-- Problem description --
Write out each line of the entries below that holds the word "into".
*** Data provided Section Begins ***
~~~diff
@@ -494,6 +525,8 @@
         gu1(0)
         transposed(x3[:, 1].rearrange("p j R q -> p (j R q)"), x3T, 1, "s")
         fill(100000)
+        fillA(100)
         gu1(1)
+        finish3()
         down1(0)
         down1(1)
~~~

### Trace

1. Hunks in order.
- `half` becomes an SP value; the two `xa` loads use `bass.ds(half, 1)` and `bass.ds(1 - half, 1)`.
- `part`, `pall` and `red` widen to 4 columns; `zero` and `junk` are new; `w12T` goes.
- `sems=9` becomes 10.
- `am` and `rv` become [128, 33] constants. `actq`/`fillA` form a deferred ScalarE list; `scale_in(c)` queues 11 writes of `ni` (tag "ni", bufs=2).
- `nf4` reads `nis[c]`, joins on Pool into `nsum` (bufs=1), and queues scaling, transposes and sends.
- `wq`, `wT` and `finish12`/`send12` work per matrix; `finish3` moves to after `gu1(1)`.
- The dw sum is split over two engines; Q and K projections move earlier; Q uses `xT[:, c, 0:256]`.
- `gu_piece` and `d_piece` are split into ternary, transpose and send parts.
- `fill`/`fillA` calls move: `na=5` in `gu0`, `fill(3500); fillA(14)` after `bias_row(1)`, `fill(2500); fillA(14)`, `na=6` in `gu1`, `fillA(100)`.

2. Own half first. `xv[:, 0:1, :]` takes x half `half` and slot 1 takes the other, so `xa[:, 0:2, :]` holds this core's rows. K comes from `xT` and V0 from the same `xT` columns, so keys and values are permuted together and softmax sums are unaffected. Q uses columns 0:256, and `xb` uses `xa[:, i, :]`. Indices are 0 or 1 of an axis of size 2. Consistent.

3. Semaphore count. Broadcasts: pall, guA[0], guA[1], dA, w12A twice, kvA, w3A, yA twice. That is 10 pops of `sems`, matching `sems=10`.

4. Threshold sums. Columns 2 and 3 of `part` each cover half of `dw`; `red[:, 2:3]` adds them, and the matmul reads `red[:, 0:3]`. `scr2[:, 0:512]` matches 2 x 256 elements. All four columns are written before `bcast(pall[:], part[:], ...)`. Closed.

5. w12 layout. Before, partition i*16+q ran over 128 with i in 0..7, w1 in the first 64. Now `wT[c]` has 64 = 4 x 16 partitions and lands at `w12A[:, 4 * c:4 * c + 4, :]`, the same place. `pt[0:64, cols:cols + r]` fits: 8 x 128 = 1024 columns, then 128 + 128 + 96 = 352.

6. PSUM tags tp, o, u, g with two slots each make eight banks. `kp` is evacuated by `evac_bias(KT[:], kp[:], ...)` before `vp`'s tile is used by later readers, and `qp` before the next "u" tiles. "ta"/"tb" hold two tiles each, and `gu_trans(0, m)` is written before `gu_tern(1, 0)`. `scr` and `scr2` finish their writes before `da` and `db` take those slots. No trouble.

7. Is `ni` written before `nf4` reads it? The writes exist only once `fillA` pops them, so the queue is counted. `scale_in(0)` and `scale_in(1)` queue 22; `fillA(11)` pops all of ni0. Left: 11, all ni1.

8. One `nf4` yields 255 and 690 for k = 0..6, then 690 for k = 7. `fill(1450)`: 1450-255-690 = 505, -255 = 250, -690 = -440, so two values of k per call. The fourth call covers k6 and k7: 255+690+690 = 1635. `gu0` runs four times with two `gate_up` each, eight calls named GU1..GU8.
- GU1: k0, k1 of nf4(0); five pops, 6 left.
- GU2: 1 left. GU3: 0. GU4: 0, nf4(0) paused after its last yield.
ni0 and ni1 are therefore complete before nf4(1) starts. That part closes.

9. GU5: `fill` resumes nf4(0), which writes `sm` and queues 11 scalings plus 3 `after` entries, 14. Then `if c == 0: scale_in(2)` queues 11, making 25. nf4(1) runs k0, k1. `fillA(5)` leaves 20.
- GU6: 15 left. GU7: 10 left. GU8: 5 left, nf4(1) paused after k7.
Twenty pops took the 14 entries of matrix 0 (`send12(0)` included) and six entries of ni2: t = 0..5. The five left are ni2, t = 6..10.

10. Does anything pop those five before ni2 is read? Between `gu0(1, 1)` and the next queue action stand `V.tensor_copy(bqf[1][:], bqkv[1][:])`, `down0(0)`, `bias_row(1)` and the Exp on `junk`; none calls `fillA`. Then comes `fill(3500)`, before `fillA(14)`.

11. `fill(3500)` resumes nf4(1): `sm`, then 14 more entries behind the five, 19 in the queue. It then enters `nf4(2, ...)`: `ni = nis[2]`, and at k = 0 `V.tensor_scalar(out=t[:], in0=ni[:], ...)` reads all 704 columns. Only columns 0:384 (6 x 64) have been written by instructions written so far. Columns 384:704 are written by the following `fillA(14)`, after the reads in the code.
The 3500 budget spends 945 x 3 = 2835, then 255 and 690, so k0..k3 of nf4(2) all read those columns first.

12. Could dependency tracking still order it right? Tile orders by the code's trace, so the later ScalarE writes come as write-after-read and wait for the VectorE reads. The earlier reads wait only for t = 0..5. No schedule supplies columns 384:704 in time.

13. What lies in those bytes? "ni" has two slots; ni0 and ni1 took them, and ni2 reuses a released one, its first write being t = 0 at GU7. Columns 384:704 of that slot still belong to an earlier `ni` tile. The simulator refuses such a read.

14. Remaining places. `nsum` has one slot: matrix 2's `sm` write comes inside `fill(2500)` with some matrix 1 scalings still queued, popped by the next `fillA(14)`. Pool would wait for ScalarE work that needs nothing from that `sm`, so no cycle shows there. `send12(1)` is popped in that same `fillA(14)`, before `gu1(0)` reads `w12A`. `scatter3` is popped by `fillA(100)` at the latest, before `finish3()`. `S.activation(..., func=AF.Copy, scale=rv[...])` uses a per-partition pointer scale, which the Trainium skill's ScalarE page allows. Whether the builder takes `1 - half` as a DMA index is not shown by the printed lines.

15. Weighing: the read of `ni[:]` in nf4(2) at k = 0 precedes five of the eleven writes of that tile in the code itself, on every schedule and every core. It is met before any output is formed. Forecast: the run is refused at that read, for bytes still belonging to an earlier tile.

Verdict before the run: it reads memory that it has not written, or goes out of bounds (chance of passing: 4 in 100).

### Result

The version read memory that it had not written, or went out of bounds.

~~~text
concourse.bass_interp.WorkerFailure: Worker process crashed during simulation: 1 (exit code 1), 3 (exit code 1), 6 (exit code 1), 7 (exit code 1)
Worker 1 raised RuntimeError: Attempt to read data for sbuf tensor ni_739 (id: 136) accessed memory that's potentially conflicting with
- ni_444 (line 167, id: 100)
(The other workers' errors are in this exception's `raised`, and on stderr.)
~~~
*** Data provided Section Ends ***
*** Data provided Section Begins ***
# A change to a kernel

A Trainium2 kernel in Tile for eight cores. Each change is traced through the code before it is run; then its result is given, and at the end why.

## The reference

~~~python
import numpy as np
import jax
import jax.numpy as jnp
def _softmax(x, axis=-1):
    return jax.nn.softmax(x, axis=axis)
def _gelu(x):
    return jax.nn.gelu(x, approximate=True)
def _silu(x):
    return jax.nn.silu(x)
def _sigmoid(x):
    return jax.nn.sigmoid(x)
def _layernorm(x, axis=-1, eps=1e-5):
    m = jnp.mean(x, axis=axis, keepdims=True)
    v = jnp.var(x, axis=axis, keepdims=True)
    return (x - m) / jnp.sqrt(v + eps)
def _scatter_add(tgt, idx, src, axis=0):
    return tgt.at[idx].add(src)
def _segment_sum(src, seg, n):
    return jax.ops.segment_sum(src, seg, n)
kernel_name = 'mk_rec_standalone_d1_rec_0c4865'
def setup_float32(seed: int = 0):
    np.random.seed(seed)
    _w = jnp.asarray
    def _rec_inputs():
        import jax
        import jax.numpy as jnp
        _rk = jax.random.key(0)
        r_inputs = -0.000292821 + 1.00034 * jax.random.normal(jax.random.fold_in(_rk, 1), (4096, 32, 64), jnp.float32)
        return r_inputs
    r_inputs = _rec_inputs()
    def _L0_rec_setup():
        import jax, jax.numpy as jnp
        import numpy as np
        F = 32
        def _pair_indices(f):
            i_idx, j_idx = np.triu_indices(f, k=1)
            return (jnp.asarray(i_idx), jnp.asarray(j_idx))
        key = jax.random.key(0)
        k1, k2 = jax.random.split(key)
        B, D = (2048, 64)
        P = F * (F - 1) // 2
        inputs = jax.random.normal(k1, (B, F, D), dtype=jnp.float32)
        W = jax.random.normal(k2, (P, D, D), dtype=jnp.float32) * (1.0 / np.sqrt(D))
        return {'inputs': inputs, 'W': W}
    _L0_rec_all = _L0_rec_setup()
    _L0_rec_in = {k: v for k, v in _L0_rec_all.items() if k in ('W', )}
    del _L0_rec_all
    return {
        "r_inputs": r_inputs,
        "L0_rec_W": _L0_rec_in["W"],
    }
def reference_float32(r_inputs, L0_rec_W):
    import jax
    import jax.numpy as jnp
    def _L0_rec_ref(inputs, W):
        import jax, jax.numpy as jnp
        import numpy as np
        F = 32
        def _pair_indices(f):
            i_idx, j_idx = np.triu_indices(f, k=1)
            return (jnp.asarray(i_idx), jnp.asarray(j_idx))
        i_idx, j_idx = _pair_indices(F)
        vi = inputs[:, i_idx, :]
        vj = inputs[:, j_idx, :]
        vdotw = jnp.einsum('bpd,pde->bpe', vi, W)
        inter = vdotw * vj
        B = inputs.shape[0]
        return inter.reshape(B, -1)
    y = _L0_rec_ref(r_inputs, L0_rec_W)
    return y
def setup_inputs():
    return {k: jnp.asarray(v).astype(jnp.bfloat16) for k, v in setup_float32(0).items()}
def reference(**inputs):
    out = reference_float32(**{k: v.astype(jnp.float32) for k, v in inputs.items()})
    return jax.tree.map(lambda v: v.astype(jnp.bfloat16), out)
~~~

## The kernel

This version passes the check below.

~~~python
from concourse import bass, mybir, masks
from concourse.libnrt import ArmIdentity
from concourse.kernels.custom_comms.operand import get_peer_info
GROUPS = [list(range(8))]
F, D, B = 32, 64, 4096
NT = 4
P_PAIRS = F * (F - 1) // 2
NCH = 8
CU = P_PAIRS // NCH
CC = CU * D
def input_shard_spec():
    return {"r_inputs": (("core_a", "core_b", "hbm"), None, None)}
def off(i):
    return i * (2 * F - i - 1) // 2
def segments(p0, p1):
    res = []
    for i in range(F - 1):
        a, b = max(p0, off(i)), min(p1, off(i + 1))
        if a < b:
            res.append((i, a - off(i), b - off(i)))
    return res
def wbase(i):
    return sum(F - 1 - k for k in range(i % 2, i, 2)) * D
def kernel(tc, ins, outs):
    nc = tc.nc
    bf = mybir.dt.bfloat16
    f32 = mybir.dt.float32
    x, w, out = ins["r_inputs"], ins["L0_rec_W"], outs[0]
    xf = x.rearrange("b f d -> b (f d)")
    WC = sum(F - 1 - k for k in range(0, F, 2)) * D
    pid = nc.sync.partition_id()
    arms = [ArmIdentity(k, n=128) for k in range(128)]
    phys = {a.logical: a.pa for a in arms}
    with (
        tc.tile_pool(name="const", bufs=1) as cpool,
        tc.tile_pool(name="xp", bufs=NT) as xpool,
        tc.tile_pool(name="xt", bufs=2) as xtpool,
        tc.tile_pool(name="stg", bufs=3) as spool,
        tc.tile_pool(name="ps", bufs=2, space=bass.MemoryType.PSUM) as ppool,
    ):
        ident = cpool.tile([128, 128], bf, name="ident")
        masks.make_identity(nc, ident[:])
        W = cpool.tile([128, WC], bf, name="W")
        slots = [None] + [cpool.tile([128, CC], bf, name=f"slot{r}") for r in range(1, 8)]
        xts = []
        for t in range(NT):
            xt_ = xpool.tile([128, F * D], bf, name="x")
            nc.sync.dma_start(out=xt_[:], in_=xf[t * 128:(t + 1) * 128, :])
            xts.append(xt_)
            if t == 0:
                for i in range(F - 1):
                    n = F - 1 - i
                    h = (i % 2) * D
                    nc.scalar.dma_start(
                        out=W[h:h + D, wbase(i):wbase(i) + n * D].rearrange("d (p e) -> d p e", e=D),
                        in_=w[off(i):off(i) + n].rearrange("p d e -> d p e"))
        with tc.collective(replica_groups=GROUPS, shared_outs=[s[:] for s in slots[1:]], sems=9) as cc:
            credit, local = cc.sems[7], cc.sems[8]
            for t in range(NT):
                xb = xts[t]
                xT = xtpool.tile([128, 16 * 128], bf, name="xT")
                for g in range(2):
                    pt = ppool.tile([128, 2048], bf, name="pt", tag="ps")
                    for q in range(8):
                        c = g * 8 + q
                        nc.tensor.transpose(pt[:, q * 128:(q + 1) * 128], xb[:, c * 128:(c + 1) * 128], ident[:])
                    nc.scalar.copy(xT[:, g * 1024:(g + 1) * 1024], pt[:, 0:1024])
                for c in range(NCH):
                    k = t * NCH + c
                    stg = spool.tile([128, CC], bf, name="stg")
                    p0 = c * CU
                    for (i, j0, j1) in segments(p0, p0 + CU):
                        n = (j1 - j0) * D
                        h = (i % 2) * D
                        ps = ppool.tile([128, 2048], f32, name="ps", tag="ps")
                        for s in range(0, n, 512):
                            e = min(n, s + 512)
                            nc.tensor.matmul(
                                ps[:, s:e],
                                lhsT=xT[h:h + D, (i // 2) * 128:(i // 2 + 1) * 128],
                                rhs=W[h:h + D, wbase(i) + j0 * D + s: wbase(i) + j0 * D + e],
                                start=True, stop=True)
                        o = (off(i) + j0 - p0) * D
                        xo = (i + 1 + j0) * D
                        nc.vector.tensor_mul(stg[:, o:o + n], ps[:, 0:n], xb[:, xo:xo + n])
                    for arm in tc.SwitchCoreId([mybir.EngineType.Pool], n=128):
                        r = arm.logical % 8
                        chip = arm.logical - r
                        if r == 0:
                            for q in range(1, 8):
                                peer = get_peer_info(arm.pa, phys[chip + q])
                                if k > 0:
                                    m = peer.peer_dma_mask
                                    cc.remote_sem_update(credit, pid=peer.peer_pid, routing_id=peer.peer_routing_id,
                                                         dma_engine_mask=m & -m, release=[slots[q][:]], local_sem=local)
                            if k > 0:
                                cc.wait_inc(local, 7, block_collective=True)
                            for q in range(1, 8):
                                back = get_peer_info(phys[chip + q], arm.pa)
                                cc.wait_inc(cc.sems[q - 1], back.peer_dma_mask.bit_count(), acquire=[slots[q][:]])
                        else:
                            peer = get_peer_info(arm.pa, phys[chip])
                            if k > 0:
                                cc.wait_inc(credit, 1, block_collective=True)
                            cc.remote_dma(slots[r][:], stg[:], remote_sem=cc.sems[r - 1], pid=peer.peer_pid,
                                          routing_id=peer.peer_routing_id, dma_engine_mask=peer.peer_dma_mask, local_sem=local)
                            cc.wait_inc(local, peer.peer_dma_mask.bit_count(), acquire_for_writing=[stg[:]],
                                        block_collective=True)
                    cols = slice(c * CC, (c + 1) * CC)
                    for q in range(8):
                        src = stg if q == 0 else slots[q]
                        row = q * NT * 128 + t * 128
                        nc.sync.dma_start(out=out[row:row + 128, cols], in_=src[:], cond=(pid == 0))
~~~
*** Data provided Section Ends ***
-- Answer box --
- `nf4` reads `nis[c]`, joins on Pool into `nsum` (bufs=1), and queues scaling, transposes and sends.
- `gu_piece` and `d_piece` are split into ternary, transpose and send parts.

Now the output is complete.